A naive cosine-similarity scan over a million vectors takes seconds. ANN indexes (HNSW, IVF, DiskANN) bring that to milliseconds by trading a tiny amount of recall for huge speedups. A general-purpose database can't do this natively unless you add an extension.

Vector databases also handle:

  • Metadata filters — "similar to X, but only where tenant_id = 7."
  • Hybrid search — combining vector similarity with BM25 keyword matching.
  • Writes and updates — embeddings change as documents change.
  • Replication and backups — you care about this once you have real data.

Dedicated vs. embedded

  • Dedicated services — Pinecone, Weaviate, Turbopuffer. Managed, scale past a billion vectors, pay per GB + per query.
  • Extensions on existing databasespgvector on Postgres, Redis Stack. One less service to run; lower ceiling on scale.

For most products under 10M vectors, pgvector on the Postgres you already have is the simplest choice. Past that, a dedicated store earns its keep.

What to look at when picking one

  • Recall at latency SLO. A store that hits 99% recall at 50ms p95 beats one that hits 95% at 20ms for most RAG.
  • Metadata filter quality. Post-filtering (search first, filter after) silently kills recall at low selectivity.
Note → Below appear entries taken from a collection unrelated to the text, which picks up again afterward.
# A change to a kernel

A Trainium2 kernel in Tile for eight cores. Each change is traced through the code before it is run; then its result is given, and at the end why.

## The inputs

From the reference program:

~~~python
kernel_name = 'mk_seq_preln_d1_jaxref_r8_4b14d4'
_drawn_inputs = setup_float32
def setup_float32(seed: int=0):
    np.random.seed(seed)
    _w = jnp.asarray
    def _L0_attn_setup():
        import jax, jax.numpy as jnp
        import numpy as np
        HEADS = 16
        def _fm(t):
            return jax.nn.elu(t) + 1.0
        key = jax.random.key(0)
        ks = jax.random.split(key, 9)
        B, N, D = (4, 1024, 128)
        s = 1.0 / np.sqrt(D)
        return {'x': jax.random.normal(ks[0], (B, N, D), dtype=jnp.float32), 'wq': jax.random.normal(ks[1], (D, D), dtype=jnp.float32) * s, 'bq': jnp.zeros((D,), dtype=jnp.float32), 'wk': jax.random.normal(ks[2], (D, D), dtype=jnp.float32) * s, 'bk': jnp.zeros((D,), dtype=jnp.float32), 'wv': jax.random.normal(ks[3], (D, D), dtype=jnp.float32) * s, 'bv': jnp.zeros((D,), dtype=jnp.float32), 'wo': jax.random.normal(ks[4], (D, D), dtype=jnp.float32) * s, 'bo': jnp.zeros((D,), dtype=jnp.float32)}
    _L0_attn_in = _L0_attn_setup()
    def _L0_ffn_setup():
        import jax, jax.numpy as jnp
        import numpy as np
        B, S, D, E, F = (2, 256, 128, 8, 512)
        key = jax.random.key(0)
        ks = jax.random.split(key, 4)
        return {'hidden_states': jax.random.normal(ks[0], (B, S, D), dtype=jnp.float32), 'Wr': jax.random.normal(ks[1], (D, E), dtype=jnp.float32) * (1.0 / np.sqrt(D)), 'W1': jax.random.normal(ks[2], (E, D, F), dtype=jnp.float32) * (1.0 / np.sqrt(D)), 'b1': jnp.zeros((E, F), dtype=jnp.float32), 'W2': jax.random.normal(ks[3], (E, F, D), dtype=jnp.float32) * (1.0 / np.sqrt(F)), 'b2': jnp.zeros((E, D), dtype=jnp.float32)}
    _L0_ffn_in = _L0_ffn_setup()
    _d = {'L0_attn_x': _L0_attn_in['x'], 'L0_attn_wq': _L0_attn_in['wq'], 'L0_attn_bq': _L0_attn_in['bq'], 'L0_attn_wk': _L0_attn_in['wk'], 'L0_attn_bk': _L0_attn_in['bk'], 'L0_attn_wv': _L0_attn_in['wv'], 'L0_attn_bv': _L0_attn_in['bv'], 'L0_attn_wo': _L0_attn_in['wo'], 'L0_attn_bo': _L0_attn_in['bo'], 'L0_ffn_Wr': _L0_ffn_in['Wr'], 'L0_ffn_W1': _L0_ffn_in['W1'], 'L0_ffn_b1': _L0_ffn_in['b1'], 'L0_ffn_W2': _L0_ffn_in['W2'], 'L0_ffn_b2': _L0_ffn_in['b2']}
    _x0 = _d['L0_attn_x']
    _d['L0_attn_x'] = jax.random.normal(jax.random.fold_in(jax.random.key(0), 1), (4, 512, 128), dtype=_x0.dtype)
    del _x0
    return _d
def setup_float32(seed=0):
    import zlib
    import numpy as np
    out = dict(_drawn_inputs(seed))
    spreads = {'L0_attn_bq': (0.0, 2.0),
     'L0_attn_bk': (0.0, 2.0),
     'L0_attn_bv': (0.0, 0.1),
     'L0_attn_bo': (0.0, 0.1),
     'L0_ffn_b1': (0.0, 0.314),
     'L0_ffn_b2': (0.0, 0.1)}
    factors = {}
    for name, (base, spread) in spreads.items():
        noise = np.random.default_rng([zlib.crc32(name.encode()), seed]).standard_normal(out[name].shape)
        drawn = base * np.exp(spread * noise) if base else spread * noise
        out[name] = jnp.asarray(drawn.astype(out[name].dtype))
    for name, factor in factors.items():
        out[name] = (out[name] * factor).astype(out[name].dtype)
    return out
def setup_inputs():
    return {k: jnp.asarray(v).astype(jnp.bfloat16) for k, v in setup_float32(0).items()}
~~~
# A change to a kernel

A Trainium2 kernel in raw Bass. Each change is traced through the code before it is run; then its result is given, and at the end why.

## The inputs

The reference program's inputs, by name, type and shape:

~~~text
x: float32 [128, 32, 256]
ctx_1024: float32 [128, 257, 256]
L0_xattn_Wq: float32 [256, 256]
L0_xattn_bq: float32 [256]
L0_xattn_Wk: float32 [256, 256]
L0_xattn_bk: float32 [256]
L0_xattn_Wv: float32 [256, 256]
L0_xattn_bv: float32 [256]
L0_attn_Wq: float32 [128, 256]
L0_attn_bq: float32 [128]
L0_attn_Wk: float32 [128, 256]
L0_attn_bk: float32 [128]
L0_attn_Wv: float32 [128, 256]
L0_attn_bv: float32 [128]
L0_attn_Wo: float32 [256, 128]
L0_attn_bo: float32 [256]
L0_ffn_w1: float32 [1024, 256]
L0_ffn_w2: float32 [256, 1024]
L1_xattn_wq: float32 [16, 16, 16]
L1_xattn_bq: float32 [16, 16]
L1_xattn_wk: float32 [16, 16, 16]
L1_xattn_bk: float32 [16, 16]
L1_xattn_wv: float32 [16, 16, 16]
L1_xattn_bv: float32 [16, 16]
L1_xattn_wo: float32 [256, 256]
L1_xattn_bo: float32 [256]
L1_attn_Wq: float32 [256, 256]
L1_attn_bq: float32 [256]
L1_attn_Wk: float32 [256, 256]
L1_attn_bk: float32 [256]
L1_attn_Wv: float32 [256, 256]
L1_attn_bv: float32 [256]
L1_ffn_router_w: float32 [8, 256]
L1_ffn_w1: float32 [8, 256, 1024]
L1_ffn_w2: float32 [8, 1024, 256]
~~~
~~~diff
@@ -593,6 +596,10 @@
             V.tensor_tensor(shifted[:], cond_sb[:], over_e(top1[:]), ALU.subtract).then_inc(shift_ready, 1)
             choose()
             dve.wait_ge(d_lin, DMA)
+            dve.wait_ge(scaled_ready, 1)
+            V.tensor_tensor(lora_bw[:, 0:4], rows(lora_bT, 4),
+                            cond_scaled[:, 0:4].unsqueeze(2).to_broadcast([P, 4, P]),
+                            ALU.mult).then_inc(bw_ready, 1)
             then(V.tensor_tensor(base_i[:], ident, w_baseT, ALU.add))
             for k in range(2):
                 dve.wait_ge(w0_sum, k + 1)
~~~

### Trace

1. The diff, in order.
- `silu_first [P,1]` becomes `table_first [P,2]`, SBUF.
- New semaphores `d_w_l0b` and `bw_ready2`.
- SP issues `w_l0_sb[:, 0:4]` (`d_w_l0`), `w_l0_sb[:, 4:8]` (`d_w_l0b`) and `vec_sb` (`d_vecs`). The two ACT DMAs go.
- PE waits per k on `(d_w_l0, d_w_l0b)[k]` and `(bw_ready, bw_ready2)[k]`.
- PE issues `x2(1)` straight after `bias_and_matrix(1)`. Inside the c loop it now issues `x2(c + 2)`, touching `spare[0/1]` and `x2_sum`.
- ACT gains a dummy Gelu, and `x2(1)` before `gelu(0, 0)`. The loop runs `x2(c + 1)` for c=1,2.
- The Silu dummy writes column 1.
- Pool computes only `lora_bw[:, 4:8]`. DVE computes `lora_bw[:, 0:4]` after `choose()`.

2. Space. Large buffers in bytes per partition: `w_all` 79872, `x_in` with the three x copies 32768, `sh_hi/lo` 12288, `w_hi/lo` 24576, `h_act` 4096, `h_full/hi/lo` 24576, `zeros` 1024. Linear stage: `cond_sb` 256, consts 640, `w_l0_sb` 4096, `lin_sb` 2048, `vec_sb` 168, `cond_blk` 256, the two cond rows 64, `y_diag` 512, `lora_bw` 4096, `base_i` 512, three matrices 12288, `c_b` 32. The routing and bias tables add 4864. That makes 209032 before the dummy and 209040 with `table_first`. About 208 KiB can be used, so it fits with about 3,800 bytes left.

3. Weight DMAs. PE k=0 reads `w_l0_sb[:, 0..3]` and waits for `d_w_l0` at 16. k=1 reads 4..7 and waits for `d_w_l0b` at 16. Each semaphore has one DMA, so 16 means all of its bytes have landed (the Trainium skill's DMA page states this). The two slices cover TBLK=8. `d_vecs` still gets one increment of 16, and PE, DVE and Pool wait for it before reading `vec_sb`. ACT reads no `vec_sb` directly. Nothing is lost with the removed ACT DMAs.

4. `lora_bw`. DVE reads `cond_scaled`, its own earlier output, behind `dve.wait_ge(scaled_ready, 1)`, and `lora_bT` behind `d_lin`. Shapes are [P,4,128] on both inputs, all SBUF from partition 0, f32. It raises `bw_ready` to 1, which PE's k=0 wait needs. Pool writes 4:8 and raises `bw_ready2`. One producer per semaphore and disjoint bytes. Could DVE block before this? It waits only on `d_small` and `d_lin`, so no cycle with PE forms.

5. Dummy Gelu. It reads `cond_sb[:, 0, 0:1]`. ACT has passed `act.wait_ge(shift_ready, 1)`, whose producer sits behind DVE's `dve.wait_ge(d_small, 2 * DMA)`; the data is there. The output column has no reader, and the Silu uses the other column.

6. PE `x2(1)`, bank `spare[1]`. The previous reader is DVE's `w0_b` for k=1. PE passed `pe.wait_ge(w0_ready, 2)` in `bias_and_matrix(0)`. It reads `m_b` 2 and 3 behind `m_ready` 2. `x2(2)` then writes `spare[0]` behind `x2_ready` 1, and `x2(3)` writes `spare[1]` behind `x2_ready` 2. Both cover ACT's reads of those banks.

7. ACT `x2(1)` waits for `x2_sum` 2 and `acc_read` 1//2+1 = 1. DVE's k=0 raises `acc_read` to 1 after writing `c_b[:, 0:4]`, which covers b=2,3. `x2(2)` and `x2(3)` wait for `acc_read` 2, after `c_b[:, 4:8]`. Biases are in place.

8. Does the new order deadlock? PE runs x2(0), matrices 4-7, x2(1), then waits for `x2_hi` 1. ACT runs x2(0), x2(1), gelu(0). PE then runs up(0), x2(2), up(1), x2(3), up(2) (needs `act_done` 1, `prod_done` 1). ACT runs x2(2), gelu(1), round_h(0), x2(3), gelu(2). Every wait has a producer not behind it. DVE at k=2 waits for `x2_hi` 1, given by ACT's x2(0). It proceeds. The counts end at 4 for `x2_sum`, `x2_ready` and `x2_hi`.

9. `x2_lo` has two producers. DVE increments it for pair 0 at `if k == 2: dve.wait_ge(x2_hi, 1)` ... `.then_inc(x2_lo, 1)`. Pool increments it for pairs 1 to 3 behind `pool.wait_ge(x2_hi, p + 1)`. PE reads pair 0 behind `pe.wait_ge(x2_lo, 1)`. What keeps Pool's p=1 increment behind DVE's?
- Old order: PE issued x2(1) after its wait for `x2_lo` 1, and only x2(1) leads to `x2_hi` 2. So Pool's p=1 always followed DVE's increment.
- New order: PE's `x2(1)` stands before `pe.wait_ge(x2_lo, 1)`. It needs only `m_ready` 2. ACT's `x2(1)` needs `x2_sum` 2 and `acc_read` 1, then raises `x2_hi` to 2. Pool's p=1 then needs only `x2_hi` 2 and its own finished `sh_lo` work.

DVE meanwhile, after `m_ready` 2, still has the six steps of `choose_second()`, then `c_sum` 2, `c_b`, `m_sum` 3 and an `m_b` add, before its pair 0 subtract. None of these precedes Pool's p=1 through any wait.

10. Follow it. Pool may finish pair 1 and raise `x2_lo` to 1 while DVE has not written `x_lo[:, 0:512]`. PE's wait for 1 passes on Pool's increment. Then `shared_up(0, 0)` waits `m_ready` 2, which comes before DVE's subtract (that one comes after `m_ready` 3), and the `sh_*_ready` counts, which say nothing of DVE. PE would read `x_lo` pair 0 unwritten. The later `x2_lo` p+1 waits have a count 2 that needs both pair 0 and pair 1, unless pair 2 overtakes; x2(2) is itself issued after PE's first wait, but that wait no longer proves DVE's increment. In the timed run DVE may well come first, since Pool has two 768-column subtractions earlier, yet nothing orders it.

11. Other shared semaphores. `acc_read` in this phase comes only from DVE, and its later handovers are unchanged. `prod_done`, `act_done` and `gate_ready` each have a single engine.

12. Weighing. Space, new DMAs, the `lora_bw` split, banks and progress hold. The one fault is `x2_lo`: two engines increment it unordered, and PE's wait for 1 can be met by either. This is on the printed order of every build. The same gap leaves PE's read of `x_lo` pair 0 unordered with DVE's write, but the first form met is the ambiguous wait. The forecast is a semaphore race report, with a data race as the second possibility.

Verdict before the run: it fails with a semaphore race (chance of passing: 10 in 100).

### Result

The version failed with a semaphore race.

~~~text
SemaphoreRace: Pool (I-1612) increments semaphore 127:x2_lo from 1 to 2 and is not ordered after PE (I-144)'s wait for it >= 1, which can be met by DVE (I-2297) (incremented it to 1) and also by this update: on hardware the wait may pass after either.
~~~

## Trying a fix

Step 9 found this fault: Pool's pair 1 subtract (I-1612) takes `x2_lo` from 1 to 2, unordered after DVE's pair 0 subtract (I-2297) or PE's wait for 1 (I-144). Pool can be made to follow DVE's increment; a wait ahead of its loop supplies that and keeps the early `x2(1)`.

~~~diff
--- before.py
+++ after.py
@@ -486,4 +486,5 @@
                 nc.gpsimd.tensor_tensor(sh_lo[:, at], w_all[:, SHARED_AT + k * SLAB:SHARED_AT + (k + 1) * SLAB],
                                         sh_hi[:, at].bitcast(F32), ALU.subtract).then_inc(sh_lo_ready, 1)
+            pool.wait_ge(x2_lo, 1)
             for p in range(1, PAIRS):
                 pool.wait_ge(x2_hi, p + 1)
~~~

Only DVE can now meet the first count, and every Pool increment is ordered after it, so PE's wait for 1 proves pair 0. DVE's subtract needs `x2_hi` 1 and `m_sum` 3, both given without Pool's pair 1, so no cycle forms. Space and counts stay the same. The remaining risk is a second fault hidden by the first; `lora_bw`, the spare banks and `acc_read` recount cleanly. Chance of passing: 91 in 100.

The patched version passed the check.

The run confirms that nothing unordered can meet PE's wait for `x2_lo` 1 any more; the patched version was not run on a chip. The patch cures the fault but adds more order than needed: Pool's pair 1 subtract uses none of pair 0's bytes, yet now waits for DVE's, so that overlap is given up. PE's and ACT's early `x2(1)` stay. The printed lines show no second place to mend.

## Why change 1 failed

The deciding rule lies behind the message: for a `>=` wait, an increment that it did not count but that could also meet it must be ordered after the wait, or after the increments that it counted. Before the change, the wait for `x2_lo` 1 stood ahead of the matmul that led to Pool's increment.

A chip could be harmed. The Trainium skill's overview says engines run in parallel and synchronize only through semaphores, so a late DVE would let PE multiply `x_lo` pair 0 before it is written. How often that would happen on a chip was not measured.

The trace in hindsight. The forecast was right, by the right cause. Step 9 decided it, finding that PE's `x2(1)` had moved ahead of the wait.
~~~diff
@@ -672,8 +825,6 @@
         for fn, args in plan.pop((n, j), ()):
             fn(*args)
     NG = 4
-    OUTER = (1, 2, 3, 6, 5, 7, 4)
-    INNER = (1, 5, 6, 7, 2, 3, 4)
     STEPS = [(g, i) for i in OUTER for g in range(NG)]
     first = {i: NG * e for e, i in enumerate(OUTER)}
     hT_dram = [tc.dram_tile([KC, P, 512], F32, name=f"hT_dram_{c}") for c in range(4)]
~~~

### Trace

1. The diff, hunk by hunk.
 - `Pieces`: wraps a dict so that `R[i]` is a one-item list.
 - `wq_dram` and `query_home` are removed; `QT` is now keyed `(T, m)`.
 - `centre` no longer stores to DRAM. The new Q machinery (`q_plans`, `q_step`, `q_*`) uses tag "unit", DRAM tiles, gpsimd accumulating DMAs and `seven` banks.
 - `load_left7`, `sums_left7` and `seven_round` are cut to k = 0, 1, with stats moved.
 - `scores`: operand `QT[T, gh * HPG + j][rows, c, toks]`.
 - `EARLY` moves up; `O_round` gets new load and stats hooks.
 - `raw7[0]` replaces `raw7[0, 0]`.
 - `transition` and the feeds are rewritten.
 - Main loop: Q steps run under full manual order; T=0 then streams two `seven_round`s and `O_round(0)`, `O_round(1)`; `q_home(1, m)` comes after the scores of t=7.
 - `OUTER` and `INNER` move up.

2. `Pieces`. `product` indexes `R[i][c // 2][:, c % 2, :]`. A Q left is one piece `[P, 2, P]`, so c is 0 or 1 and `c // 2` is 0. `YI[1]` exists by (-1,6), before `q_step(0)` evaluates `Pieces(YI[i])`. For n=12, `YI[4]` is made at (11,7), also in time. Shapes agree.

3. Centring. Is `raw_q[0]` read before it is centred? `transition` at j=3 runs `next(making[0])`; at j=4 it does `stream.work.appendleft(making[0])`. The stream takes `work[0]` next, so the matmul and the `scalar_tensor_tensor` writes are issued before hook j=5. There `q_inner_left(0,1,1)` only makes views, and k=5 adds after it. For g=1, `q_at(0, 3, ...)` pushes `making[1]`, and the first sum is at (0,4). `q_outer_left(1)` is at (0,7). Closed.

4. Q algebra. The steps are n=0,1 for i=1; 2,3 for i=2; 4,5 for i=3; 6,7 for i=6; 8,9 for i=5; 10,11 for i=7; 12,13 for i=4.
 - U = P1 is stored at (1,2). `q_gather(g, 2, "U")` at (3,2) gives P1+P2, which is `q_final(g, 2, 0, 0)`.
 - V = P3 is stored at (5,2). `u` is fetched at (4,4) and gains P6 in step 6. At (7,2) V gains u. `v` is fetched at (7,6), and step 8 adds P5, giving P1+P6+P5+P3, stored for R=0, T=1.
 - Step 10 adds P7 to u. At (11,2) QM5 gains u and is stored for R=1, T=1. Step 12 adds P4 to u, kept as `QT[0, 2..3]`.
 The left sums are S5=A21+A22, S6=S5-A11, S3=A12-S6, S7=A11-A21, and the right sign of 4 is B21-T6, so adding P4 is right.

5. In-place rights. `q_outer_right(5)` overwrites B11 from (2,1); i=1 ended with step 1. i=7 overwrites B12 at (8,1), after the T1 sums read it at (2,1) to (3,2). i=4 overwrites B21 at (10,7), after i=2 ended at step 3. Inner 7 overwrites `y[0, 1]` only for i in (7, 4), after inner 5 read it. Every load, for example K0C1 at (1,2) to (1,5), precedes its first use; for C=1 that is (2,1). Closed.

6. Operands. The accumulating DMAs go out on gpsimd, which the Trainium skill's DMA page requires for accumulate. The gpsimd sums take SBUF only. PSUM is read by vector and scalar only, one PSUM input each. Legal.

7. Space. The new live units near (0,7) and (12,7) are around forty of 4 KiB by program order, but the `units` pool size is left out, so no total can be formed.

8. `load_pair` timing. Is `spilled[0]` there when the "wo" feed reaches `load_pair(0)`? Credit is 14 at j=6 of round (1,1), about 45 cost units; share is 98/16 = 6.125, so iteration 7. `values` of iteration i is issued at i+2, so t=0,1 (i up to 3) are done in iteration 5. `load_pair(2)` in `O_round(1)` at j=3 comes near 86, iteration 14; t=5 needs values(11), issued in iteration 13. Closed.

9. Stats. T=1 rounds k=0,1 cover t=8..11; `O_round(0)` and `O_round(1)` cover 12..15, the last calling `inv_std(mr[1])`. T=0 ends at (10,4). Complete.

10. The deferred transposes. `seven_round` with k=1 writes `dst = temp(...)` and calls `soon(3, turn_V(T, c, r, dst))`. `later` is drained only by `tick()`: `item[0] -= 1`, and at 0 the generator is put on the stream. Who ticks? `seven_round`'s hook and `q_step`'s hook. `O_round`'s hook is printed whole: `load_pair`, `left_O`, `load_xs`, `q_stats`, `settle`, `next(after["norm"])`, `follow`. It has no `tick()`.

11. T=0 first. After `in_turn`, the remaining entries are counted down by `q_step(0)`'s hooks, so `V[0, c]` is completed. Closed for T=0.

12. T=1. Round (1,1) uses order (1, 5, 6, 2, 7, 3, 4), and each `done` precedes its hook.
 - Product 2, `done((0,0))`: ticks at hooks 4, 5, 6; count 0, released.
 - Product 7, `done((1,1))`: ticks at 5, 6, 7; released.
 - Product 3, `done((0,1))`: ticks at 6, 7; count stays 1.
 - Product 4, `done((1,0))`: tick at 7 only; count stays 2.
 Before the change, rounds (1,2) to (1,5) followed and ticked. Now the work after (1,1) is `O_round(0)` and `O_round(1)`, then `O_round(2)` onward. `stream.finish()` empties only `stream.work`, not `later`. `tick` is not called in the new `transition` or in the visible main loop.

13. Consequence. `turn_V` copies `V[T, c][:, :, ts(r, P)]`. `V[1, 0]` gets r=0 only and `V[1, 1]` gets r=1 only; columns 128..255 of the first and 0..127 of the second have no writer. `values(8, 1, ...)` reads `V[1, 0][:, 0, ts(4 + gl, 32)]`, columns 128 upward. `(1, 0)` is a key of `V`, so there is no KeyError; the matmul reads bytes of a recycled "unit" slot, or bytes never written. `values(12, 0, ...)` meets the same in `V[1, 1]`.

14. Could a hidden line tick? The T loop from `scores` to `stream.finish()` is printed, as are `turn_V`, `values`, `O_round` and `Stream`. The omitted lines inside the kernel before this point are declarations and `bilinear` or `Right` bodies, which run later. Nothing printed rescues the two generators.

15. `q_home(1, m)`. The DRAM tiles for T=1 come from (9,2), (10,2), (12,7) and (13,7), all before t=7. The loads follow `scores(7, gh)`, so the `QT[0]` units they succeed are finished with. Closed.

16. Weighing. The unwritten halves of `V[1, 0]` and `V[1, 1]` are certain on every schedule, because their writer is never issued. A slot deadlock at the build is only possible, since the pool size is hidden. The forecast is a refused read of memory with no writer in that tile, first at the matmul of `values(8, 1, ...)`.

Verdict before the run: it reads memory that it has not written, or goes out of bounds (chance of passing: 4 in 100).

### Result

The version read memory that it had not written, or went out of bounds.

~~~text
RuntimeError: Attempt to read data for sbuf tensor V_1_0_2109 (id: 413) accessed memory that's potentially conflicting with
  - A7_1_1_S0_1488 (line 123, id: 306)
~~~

Look for pre-filtered indexes.
  • Pricing model. Per-query, per-GB, per-pod — all legitimate; match to your traffic shape.
  • Multi-tenancy. Namespace isolation matters if you serve per-customer data.

When NOT to use a vector database

Small corpora (under 10k chunks) — keep embeddings in a Parquet or SQLite file and do brute-force cosine. No index, no infra, correct every time.